Aktarım transferans örnek : Aktarım zararlı da olabilir elbette. Tıpkı halo etkisindeki gibi diyelim ki şapka takan bir tanıdığınız var, onu çok seviyorsunuz ve ondan yeterince sevgi veya ilgi görmediniz. Şapka takan diğer kişilere karşı aşırı ilgi, sevgi gösterebilir onlarla olan ilişkinizde gereksiz bir özveri gösterme eğilimine girebilirsiniz.
Aktarımdan nasıl kurtuluruz?
Aktarımdan kurtulmak için sürekli olarak yeniden canlandırma yaparız. Hayatımıza giren kişileri, bilinçli olarak değil ama aktarımın kaynağını çözebileceğimiz kişilerden seçerek bilinçdışı aktarım yaparız.
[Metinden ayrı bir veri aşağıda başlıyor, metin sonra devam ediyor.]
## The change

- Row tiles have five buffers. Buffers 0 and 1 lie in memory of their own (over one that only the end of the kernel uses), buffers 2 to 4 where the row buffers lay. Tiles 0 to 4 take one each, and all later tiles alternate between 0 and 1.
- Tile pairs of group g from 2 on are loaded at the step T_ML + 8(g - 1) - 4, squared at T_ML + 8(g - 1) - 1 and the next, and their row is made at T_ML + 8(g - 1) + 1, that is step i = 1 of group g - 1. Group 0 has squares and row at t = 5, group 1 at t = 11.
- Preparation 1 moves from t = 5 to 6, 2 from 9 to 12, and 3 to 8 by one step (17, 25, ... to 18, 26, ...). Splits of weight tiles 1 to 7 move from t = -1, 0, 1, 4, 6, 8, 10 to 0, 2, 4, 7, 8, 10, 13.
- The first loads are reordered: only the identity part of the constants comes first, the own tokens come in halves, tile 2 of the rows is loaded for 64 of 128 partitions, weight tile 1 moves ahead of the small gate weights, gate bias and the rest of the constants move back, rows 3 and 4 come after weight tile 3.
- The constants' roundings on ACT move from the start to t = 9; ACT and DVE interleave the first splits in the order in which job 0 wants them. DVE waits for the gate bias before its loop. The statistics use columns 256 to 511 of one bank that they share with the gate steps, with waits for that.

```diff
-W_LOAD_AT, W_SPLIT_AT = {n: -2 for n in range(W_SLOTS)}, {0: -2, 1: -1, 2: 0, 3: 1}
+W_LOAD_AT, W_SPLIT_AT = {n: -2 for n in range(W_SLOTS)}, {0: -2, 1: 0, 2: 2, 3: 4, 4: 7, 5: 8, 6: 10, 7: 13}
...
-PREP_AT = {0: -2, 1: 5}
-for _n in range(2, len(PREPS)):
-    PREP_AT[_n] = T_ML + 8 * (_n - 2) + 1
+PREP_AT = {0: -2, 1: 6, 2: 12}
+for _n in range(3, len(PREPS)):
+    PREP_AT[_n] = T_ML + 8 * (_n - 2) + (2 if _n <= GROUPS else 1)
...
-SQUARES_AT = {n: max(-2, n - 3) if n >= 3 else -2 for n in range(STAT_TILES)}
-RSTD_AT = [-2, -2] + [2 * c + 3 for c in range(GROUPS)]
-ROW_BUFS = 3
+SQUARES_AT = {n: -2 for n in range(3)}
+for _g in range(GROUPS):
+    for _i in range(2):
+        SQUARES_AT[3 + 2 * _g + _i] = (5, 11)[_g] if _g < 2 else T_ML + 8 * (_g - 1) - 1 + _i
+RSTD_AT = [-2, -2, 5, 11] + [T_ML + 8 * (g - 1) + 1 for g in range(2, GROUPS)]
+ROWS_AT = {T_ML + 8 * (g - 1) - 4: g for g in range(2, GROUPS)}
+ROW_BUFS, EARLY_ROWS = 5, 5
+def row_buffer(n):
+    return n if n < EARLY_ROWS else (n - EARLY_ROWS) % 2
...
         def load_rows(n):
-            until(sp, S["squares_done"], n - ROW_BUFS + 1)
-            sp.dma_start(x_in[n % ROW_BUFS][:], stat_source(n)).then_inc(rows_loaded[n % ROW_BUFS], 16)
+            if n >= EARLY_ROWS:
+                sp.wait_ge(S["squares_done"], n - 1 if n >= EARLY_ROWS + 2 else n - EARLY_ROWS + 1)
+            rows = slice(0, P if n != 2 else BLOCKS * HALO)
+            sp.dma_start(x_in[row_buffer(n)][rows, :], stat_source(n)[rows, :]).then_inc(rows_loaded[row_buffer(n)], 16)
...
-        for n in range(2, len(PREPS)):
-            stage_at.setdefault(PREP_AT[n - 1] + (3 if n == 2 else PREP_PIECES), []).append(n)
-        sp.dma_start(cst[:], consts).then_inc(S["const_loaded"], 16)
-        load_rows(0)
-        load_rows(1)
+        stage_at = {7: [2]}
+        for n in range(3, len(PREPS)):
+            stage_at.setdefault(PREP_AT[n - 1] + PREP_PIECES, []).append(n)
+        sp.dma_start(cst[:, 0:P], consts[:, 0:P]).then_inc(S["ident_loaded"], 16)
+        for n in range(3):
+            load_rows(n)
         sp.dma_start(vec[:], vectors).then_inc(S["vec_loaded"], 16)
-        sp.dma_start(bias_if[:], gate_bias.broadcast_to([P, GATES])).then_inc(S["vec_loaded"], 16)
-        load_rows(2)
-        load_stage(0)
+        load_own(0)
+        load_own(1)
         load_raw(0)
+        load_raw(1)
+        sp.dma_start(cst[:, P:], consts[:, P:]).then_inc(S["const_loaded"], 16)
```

Bu yüzden şöyle cümleler kurarız veya duyarız “karşıma hep böyle insanlar çıkıyor“, “arızalar da hep beni buluyor“, “onu hiç tanımamışım“. Aslında bu kişileri hayatımıza biz alırız. Çünkü çözmemiz gereken aktarım noktaları vardır.
Sorunların temel noktası, başlangıç noktası psikoterapist ile veya kişisel gelişim yöntemleriyle “neden, nasıl” soruları sorularak çözülmelidir. Yoksa aktarımlar çok uzun süre kendini tekrarlayarak devam edecektir.